GIVEN DATA Block Start
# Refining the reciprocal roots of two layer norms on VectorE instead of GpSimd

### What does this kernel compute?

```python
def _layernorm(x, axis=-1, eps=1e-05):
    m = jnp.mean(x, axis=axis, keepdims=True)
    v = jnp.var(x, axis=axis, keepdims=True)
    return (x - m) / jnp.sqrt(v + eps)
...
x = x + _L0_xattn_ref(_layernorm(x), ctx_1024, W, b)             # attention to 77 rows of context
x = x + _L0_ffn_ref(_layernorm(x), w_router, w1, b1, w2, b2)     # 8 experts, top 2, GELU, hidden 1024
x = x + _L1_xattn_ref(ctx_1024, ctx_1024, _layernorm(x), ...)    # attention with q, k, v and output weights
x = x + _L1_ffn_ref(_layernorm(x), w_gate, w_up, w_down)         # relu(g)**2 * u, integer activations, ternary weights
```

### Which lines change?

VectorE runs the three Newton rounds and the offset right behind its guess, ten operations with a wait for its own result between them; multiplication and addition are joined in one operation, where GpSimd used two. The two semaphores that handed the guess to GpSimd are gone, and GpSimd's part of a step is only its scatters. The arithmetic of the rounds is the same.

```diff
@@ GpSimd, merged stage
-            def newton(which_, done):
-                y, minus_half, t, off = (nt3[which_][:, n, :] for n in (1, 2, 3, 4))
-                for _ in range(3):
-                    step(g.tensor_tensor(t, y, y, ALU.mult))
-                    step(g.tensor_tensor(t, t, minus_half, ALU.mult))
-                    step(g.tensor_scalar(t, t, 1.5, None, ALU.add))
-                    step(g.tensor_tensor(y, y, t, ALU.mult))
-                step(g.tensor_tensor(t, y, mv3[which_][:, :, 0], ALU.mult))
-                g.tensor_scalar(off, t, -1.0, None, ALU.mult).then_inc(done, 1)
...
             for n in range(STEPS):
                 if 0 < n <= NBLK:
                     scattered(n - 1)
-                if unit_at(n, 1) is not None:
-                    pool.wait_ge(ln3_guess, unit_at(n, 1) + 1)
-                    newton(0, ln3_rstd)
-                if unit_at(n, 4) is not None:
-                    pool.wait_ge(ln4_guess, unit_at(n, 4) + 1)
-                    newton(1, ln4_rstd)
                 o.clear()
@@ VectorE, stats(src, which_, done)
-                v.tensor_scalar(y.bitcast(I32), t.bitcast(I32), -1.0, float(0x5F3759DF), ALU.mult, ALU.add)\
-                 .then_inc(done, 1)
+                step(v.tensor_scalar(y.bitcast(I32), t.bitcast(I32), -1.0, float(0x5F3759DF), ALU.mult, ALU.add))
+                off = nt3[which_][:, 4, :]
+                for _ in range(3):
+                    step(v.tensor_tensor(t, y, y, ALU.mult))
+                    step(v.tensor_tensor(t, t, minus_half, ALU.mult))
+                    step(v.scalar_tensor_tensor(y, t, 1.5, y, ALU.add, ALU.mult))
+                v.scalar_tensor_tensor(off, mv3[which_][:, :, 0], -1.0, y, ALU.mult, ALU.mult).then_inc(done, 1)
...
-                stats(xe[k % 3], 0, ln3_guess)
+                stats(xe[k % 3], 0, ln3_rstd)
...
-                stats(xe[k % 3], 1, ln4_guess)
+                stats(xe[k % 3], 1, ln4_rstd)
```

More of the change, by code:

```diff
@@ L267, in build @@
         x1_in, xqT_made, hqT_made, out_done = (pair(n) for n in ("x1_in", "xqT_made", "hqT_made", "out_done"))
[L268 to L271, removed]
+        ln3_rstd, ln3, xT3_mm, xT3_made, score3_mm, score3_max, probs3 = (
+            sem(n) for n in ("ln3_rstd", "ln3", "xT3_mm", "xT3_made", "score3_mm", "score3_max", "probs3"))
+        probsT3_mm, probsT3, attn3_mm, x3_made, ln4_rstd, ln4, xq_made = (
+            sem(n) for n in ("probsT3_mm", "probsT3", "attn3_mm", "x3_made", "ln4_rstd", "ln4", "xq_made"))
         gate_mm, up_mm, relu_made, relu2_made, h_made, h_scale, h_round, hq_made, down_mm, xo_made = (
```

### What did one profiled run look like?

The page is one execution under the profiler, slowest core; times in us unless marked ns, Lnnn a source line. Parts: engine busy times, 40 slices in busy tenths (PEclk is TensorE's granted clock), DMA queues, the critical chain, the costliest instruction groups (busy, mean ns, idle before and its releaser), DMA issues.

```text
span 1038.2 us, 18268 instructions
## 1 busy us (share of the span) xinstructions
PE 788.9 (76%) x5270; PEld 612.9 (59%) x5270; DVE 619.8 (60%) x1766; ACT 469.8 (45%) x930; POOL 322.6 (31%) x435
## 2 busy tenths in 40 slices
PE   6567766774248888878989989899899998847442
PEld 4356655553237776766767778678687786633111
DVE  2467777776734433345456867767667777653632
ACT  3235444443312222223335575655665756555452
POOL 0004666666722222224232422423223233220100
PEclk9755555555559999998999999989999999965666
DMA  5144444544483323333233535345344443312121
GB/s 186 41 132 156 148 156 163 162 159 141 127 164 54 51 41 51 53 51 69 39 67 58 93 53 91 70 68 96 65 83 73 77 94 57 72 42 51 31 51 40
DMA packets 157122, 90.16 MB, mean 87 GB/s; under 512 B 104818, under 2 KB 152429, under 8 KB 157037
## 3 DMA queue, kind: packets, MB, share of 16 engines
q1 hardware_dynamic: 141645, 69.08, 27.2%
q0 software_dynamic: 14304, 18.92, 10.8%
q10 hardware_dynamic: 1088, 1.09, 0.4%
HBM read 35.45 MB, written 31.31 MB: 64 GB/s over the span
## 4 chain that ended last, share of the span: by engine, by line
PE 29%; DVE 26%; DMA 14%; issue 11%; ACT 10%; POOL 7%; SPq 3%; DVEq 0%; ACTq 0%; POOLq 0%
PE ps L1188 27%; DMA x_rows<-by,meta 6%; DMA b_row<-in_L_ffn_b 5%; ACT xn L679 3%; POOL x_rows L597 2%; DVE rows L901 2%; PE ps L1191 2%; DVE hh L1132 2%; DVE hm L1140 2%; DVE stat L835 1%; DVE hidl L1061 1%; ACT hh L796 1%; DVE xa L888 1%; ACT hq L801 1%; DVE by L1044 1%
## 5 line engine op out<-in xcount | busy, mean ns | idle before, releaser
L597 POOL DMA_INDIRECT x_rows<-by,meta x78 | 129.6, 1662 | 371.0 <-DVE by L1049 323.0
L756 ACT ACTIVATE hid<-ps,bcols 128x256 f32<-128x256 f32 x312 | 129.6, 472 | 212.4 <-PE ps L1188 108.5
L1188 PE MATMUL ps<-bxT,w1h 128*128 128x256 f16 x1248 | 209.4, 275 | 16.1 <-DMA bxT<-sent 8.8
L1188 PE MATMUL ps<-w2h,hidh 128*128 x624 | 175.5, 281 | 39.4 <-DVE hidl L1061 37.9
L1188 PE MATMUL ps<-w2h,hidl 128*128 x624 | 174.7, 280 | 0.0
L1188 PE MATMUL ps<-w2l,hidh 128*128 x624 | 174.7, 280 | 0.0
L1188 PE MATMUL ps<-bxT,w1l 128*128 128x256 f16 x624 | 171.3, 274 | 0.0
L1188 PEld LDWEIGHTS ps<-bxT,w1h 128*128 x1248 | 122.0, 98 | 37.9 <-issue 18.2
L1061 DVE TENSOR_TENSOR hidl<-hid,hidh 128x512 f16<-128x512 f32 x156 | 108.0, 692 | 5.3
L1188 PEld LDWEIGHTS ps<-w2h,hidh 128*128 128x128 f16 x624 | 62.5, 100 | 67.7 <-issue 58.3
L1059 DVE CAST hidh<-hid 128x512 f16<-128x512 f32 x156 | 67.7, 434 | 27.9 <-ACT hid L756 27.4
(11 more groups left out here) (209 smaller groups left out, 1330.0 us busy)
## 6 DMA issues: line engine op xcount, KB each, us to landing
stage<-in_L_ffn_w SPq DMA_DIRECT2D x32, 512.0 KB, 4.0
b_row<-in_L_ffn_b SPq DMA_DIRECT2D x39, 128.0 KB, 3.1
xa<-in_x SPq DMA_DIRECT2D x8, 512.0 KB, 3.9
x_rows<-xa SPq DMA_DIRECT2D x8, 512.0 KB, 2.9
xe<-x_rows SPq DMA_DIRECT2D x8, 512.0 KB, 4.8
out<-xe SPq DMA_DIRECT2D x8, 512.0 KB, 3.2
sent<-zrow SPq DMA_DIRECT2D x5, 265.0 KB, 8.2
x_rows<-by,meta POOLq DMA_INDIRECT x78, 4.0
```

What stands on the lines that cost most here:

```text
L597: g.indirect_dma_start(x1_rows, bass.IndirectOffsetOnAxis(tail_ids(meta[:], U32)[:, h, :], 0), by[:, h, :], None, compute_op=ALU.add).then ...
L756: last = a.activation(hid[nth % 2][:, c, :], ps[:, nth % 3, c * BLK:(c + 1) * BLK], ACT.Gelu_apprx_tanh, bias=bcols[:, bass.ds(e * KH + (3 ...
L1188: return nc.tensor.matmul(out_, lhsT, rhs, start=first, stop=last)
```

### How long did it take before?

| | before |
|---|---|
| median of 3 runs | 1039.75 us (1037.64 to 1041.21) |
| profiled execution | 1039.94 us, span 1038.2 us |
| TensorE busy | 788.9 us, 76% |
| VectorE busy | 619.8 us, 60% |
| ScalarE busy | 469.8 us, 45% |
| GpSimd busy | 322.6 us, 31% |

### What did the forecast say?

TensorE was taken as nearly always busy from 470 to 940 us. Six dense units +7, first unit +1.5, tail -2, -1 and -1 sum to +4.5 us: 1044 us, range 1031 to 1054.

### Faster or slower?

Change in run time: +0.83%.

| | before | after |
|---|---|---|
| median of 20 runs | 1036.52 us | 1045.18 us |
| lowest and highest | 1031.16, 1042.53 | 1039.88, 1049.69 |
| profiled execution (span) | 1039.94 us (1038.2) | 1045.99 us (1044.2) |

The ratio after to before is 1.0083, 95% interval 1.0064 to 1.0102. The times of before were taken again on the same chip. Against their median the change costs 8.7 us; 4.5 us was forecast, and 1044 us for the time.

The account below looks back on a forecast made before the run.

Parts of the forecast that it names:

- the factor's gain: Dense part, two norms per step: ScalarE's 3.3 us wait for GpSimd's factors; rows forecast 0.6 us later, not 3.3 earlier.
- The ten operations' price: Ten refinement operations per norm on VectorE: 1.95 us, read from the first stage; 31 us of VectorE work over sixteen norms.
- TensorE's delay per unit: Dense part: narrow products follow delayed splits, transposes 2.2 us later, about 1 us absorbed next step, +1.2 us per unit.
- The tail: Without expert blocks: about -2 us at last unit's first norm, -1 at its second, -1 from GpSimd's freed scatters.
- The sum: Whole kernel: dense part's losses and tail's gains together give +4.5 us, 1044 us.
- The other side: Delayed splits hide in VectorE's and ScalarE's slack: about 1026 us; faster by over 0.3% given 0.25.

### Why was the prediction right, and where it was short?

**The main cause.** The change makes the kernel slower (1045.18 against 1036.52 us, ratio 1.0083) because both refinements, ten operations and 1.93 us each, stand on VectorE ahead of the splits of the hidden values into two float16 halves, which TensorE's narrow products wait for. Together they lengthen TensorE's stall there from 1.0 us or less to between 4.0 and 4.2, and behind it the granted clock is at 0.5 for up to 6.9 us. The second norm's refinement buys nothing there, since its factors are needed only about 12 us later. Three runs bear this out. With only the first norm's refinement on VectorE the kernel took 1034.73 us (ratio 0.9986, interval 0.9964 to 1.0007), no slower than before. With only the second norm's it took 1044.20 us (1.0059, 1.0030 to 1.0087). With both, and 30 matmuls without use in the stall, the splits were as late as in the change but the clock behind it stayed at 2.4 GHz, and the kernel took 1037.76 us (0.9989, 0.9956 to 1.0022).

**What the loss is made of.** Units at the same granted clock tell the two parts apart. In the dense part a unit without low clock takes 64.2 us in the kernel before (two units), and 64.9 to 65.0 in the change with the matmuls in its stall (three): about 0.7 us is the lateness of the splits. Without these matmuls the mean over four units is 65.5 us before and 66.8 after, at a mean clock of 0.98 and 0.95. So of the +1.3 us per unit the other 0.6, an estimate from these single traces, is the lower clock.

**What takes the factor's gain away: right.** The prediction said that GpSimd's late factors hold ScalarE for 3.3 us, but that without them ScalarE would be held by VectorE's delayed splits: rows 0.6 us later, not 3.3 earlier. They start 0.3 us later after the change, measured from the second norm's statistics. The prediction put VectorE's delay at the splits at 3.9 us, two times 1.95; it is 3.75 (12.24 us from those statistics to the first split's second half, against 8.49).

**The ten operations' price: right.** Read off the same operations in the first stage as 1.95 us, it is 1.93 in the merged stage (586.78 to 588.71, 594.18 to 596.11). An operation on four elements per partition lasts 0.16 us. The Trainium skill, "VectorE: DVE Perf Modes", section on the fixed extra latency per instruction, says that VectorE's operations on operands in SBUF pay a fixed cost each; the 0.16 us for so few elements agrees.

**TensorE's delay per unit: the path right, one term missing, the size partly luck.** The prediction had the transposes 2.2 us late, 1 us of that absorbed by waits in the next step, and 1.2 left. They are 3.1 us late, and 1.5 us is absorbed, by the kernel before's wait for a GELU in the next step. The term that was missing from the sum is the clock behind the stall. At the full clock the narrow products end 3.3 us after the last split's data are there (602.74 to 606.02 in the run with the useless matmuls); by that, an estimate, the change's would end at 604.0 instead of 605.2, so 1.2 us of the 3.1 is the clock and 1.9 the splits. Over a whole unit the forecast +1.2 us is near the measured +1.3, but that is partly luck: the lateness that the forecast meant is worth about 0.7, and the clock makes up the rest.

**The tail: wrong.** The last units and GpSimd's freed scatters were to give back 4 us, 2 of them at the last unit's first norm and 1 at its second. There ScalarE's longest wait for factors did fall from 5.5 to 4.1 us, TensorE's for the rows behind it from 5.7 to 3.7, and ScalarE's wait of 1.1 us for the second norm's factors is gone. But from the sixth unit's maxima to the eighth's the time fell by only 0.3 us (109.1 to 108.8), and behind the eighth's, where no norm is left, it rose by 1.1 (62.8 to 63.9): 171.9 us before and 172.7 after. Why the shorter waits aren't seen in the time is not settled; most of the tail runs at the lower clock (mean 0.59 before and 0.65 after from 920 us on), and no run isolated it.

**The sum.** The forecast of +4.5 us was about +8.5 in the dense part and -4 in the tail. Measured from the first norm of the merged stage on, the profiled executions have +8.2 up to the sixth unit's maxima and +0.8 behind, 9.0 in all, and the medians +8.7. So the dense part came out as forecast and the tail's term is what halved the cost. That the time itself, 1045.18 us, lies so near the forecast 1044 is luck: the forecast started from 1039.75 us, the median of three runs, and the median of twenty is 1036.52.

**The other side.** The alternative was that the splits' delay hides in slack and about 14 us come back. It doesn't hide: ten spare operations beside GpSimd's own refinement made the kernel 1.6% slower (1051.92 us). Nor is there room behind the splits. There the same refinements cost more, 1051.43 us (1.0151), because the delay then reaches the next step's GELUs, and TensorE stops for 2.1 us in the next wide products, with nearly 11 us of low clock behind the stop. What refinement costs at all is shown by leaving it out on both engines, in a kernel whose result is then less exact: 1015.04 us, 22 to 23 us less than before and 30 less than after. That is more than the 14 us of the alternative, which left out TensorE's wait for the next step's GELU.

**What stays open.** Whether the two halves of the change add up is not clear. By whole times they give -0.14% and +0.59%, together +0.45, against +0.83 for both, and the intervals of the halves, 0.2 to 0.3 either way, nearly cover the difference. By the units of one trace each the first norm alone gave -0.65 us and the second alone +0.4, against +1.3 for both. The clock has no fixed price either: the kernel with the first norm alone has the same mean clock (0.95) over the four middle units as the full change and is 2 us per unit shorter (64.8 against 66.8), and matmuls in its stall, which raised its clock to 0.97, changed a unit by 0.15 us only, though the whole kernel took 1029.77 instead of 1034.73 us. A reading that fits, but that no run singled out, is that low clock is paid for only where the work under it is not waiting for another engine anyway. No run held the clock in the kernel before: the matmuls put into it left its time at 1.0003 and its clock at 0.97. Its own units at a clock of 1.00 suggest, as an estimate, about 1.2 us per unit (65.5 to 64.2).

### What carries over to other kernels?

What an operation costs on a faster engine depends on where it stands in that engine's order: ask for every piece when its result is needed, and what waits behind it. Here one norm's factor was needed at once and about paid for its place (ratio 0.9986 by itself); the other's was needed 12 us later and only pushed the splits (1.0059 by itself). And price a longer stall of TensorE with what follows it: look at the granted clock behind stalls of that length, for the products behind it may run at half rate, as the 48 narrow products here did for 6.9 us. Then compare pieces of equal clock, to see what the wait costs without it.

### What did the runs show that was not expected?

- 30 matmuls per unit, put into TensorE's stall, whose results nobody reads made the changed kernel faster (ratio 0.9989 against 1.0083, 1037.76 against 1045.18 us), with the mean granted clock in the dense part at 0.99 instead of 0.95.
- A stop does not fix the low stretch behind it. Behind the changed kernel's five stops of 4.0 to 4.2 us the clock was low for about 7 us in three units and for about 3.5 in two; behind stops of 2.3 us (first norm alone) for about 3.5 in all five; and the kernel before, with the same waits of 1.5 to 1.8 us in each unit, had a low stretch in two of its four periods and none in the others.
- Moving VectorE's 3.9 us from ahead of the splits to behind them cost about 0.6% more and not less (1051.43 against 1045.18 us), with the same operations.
GIVEN DATA Block End
GIVEN DATA Block Start
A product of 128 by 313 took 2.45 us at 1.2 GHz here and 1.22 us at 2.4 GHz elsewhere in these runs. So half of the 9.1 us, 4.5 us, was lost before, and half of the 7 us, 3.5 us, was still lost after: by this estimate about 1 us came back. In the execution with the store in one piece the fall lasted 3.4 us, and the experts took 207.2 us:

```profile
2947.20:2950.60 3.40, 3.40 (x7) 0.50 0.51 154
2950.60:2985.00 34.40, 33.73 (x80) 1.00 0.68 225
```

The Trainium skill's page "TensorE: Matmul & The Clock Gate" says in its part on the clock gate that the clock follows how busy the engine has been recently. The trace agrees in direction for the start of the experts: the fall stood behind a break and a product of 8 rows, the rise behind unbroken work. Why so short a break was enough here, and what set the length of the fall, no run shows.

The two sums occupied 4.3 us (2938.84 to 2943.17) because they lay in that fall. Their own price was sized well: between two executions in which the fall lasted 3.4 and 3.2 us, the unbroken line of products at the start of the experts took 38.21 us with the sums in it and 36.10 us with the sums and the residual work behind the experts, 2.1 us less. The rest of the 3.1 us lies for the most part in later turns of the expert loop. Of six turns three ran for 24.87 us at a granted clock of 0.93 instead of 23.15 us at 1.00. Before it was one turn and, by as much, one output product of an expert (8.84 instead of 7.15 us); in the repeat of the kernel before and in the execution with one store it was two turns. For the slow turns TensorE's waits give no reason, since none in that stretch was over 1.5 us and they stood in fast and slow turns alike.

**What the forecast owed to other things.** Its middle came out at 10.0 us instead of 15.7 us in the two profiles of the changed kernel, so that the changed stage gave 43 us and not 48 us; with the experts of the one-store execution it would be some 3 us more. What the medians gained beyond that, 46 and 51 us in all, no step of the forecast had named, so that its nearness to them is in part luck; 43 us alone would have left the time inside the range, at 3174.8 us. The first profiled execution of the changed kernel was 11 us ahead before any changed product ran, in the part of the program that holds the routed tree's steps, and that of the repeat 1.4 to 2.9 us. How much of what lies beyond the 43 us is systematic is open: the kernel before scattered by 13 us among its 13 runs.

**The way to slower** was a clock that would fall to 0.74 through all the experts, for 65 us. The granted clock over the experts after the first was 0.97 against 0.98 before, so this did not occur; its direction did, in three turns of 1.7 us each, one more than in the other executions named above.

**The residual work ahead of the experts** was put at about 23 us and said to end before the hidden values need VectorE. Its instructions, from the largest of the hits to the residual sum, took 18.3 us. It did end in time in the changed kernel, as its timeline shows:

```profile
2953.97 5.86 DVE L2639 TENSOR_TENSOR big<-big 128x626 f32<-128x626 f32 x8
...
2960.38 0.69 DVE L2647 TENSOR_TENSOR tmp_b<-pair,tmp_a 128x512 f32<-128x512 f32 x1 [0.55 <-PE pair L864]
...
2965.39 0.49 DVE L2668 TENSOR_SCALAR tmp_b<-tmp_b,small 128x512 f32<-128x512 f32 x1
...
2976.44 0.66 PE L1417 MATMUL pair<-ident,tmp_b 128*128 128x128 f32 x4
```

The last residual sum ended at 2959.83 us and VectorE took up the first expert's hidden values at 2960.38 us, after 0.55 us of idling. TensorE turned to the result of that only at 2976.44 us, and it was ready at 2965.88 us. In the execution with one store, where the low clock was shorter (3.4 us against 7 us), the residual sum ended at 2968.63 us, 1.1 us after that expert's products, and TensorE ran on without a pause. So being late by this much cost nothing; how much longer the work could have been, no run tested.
GIVEN DATA Block End
# [AIM OF THE TASK]
Report each line in the preceding entries that holds the string "chain".

# [OUTPUT]
The page is one execution under the profiler, slowest core; times in us unless marked ns, Lnnn a source line. Parts: engine busy times, 40 slices in busy tenths (PEclk is TensorE's granted clock), DMA queues, the critical chain, the costliest instruction groups (busy, mean ns, idle before and its releaser), DMA issues.
## 4 chain that ended last, share of the span: by engine, by line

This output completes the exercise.